The dishonesty or perhaps ignorance in the tax debate that is going on today is the complete misrepresentation of the pre-TRA86 [Tax Reform Act of 1986] higher marginal rates in the old ’53 code. Sure the marginal rates were insane, but the underlying tax code was rife with loopholes that a good tax planner (I was one) could exploit to get a person’s effective tax rate as low or lower then it is today. Those loopholes are no longer part of the tax code which is a good thing as they encouraged investors to invest in projects that had no economic viability other then the income sheltering effect they created.
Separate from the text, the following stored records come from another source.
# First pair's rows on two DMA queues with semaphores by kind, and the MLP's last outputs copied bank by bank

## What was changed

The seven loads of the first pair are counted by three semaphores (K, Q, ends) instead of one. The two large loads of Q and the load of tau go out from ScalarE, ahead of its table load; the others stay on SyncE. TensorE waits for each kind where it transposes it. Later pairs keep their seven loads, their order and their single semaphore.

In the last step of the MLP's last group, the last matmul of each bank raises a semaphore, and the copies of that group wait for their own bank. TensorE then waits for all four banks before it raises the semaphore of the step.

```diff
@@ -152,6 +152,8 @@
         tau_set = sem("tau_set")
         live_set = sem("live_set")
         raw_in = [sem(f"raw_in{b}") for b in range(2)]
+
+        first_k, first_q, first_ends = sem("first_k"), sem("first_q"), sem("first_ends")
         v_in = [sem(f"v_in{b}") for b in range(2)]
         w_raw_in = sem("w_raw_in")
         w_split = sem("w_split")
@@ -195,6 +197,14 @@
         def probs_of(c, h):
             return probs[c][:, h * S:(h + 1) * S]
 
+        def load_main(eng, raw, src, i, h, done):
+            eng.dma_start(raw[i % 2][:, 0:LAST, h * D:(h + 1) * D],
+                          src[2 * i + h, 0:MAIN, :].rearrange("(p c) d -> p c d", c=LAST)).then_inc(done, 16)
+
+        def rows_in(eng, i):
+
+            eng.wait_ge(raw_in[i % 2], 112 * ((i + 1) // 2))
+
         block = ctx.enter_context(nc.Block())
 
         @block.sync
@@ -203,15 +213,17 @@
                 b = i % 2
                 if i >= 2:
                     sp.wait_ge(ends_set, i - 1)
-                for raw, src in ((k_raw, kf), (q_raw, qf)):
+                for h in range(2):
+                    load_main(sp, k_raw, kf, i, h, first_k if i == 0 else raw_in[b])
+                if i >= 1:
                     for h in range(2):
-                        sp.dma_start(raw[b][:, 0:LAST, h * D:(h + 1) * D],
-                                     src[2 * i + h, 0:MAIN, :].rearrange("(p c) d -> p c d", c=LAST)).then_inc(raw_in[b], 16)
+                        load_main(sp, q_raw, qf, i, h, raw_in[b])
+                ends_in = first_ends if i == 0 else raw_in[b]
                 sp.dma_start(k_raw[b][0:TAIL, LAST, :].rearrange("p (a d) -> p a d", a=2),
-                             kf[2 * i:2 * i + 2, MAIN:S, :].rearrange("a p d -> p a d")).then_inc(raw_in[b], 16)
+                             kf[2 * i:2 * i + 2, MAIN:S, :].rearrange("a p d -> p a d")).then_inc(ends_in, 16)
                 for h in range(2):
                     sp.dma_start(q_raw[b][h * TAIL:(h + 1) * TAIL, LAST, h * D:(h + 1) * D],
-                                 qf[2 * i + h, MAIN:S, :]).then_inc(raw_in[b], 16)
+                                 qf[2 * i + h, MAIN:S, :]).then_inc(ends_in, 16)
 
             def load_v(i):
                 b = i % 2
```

What else is ignored in the conversation is the fact that there was a massive amount of tax fraud at all income levels under the old code. It was so bad and so common that most people took pride in telling others how they cheated on their taxes. When I was practicing it was quite common for us to pick up clients that had owned businesses that had grown into large enterprises that cheated extensively on their income taxes sometimes for decades. Usually the only reason this ever got exposed was due to the owners wanting to sell or go public.